The second question is: As a result of the mental disease, did the
defendant lack substantial capacity either to appreciate the wrongfulness of
his conduct or to conform his conduct to the requirements of law? Before you may answer this question “yes,”
you must be satisfied that the defendant's mental disease caused a substantial
impairment in his capacity to understand that what he was doing was wrong or to
conform his conduct to the requirements of law.
If you are satisfied to a reasonable
certainty by the greater weight of the credible evidence that as a result of a
mental disease at the time the offense was committed the defendant lacked
substantial capacity either to appreciate the wrongfulness of his conduct or to
conform his conduct to the requirements of law, you must answer the second
question “yes.” If you are not so
satisfied, you should answer the question “no.”
If you answer both of these questions “yes,”
the defendant will be found to be not responsible for the offense, and he will
be committed to the Department of Health and Social Services and will be placed
in an appropriate institution unless the court determines that the defendant
would not pose a danger to himself or to others if released under conditions
ordered by the court. In deciding
whether the defendant is responsible for the criminal conduct, you are to
consider only the issue of the defendant's mental condition at the time the
offense was committed.
The law provides that, in this case,
the verdict is valid only if at least 10 members of the jury have agreed to it.
[30] Although the
media may have offered insightful and provocative commentary using these words,
see, e.g., Peggi Taylor, Urban Psychosis: Social History As A Defense Is On The Rise, Shepherd Express, Sept. 15-22, 1994, at
6; Julie Gannon Shoop, Criminal Lawyers Develop “Urban Psychosis” Defense,
Trial, August 1993, at 12, the
record establishes that Morgan did not pursue any theory of defense in these
specific terms.
[31] The State's
concession, in my estimation, goes too far.
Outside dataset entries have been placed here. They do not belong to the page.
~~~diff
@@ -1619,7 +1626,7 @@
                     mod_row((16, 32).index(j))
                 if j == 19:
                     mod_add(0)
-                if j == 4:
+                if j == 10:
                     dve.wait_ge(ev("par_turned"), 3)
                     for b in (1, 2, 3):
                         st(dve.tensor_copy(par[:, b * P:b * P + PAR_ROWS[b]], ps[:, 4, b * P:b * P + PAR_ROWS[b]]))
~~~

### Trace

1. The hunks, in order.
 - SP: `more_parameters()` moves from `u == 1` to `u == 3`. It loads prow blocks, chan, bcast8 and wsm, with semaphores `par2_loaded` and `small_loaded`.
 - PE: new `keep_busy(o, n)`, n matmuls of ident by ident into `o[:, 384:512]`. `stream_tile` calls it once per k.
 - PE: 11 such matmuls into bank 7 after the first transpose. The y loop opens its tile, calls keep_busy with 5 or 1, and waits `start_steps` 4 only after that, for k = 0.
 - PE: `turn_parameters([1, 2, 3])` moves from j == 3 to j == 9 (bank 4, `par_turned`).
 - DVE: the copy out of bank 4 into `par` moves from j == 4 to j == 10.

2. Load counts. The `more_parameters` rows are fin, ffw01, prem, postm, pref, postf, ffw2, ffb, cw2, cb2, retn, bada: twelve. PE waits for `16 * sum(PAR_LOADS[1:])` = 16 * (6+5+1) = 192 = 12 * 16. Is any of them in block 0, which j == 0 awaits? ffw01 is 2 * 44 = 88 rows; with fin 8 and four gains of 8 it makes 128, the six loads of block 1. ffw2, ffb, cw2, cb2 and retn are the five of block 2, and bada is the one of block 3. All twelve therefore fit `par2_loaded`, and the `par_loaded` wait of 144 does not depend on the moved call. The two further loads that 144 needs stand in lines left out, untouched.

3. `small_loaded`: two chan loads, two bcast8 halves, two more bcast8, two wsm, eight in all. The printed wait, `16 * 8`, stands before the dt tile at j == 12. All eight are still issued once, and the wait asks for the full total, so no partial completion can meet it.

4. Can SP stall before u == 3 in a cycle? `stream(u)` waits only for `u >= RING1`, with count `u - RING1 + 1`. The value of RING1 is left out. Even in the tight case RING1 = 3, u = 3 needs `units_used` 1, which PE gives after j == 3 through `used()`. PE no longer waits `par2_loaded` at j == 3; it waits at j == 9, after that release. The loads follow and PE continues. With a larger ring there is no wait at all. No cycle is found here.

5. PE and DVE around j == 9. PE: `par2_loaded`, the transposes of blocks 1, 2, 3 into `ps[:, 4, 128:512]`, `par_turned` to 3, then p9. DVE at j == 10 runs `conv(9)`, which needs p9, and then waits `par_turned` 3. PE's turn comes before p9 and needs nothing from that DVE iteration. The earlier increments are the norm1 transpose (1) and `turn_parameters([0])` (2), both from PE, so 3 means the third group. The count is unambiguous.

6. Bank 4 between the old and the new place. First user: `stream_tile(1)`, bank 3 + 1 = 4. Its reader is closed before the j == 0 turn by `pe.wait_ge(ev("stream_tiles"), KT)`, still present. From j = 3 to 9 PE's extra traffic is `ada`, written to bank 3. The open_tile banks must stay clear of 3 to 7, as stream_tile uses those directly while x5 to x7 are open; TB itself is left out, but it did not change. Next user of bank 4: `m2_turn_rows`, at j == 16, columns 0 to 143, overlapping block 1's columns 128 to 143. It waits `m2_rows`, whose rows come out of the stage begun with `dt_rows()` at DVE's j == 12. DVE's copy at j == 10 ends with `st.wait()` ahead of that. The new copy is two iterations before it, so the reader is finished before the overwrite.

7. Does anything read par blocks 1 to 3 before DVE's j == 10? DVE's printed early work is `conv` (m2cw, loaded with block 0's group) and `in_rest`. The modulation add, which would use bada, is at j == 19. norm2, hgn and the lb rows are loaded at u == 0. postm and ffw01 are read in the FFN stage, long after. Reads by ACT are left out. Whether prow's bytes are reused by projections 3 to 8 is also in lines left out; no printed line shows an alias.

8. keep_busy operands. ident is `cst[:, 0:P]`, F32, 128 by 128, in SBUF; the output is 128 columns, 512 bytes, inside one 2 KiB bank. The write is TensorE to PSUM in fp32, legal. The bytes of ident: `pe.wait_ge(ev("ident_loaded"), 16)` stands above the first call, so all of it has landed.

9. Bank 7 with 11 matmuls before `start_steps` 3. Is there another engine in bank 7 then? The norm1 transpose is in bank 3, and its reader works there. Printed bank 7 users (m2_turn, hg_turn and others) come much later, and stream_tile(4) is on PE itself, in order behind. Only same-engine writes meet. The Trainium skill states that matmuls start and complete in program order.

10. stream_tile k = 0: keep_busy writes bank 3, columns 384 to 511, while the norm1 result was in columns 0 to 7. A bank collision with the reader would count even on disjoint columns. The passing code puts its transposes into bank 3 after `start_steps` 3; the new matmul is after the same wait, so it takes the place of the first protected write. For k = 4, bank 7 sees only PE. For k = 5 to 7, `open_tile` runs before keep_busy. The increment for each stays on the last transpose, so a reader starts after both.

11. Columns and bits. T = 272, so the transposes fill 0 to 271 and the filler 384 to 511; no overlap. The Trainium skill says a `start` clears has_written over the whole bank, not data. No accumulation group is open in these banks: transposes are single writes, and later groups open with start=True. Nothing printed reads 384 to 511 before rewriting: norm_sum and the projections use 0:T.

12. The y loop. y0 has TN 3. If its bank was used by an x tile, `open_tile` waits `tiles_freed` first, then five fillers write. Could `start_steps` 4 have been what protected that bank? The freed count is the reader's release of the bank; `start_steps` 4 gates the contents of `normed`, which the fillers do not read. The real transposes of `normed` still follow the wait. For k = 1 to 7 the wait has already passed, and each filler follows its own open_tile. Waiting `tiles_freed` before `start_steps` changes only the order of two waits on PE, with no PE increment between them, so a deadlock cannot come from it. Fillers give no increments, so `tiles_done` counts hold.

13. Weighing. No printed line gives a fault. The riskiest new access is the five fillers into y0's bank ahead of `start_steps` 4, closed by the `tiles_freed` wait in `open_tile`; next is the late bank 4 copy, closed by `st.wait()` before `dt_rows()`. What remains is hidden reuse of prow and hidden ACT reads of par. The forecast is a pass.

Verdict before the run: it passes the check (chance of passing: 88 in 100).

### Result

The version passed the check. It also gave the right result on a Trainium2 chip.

For PTSD evidence to be relevant, a defendant would have to show not
only that he or she actually suffered from PTSD at the time, but also that the
PTSD caused the criminal act. In
this regard, however, Morgan's offer of proof was sufficient. She attempted to offer evidence not only
that she suffered from PTSD at the time of the crimes, but also that the PTSD
caused a “trance-like state” in which “she was re-experiencing the trauma of
the previous robbery” in which she had been the victim. The State did not argue and the trial court
did not rule that Morgan's offer of proof was insufficient.
[32] This also
necessarily would lead to the conclusion that the trial court erred in denying
the lesser-included offense instruction on first-degree reckless homicide. Obviously, if the jury concluded that
because of PTSD Morgan did not intend to kill, the jury then would have had a
reasonable basis for acquittal on first-degree intentional homicide and
conviction on first-degree reckless homicide.
[33] I agree with the majority's view that the
case law leads us into a labyrinth on a dead-end trail. Majority slip op. at n.15. Part of the confusion, I think, comes from
the failure of the case law to distinguish a person's general mental “capacity
to form ... criminal intent,” Steele, 97 Wis.2d at 98, 294 N.W.2d
at 14, from a person's actual incapacity to form “specific intent” at the
moment he or she commits a crime. The
majority makes the mistake of equating these distinct conditions. See majority slip op. at n.16.
[34] See also Alex Kotlowitz, There Are No Children Here:
The Story of Two Boys Growing Up In The Other America (1991);
Gary B. Melton, Is There a Place for Children in the New World Order?, 7 Notre Dame J.L. Ethics & Public Pol'y
491 (1993); Aileen M. Bigelow, Student Article, In the Ghetto: The State's Duty to Protect Inner-City
Children From Violence, 7 Notre Dame
J.L. Ethics & Public Pol'y 533 (1993).